Etymology.— Novaeseelandiae refers to New Zealand, where this species was once native.
Type.— Holotype OU44569 (part and counterpart); a laterally compressed winged male; deposited in the Department of Geology, University of Otago.
Occurrence.—Foulden Maar diatomite, Waipiata Volcanic Field, Otago, New Zealand; early Miocene.

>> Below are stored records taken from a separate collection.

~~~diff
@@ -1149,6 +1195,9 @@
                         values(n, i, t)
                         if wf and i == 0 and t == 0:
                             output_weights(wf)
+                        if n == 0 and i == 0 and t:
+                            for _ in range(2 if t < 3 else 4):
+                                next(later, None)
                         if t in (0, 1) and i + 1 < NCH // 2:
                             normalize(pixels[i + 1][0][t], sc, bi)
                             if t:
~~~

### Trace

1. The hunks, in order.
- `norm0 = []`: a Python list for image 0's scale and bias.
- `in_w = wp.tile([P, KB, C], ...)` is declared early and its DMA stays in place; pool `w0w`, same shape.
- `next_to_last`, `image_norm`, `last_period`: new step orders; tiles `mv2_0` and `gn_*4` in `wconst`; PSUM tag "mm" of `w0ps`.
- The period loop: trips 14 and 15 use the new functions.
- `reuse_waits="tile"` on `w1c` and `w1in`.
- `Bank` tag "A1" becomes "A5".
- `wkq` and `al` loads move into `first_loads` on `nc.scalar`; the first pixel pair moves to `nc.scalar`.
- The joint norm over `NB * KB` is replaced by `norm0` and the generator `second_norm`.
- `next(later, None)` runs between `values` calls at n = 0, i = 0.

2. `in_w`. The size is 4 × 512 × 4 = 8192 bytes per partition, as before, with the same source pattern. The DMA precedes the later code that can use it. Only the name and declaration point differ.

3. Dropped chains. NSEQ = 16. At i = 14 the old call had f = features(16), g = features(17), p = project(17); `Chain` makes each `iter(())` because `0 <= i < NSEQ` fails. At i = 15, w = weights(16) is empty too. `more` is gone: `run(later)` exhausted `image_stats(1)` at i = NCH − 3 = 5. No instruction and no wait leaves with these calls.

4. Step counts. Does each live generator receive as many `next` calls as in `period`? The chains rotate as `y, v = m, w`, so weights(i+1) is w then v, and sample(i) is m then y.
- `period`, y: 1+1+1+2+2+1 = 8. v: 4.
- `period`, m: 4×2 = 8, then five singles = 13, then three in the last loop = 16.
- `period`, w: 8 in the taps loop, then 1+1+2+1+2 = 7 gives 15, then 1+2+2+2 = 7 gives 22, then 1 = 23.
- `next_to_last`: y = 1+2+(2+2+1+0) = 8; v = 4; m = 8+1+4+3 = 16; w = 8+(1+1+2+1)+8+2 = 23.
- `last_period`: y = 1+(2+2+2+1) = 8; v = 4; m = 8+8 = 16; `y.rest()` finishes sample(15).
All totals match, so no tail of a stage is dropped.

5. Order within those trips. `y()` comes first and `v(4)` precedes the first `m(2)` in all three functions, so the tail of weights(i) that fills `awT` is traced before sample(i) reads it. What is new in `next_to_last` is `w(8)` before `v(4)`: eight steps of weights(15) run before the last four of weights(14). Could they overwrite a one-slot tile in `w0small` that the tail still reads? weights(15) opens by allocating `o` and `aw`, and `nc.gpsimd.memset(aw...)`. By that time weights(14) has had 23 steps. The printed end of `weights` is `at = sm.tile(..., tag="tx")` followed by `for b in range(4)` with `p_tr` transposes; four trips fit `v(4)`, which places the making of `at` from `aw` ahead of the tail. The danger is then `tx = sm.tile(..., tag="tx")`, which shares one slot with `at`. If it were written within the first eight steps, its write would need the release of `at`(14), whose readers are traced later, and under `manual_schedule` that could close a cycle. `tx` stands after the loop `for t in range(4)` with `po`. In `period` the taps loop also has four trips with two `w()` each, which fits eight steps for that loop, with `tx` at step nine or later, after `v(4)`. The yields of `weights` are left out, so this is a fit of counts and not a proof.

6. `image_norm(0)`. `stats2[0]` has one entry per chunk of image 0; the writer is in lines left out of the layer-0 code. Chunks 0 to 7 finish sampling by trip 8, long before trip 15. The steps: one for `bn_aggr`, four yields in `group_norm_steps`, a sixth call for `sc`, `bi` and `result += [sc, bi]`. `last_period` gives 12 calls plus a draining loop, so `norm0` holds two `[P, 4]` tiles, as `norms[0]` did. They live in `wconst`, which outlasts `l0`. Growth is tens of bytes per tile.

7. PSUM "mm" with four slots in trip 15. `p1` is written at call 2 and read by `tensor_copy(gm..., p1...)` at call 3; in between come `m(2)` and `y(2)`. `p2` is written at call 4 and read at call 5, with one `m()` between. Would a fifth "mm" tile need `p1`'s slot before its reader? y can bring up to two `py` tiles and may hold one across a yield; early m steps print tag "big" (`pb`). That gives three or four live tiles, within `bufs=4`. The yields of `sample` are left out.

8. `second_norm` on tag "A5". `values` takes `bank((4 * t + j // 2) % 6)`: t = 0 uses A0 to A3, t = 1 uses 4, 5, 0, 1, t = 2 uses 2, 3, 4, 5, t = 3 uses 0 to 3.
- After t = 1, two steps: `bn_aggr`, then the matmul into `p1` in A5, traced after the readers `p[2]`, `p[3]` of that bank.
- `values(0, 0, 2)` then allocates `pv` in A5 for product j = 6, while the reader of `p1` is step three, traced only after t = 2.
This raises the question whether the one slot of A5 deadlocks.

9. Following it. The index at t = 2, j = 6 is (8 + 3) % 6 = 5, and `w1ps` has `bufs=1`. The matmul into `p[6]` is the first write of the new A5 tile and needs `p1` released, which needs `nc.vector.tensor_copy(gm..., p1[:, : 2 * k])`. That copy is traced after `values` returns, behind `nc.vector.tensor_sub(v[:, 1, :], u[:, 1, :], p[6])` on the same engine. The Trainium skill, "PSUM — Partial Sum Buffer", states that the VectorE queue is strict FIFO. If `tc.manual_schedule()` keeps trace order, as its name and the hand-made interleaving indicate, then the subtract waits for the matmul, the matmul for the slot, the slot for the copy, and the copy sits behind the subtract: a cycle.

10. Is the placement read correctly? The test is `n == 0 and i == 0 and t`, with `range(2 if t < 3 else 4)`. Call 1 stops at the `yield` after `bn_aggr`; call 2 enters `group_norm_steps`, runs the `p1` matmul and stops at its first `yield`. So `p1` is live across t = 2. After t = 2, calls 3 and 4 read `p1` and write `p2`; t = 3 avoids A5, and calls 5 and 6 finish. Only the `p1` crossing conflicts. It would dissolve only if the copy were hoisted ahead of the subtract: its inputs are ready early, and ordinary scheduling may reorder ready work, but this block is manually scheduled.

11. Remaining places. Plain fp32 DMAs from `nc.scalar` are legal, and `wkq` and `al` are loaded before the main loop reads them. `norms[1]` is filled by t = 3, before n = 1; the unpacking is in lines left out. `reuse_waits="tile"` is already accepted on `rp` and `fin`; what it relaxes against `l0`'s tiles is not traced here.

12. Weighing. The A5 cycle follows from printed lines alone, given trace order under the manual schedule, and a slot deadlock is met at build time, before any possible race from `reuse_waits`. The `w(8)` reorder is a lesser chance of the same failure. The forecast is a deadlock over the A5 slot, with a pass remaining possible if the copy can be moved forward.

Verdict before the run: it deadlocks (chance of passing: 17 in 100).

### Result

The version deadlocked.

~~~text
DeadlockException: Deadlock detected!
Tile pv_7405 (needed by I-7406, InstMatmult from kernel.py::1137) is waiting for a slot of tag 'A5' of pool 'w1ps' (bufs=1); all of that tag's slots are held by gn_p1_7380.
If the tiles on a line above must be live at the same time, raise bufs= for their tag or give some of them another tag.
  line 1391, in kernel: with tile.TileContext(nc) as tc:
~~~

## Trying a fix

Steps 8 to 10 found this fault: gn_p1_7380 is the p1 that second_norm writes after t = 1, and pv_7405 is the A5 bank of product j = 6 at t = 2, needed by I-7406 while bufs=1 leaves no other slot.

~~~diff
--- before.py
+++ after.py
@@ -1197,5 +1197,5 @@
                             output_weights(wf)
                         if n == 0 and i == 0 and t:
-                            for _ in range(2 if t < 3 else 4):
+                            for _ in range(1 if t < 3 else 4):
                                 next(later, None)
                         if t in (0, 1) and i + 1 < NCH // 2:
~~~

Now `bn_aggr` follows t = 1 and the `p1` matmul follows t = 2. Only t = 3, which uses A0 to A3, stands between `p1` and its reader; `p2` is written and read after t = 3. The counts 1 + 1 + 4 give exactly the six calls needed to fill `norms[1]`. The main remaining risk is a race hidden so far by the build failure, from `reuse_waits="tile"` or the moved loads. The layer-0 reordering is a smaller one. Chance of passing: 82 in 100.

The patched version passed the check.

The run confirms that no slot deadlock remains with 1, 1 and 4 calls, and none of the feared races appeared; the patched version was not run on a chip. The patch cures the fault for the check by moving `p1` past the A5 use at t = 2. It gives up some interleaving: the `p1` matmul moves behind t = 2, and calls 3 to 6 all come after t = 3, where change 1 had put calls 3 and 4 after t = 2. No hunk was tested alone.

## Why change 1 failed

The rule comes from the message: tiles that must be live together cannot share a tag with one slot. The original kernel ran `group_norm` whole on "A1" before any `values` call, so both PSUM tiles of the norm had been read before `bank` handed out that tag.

Remarks.—The wing venation of the new species is usual among genera of Formicinae . Some members of Dolichoderinae and Myrmicinae have a similar venation, but male representatives of these subfamilies possess antennae with a short scape. The six extant formicine species known from New Zealand are the endemics Prolasius advenus ( F. Smith, 1862) and Camponotus (Colobopsis) newsealanicus Donisthorpe, 1940 and the introduced Anoplolepis gracilipes ( F. Smith, 1857) and three species of Paratrechina Motschoulsky, 1863 ( Brown, 1958a; Taylor, 1987; Don, 2007). All species of these genera have forewings without a closed cell mcu, so the new species cannot belong to these taxa.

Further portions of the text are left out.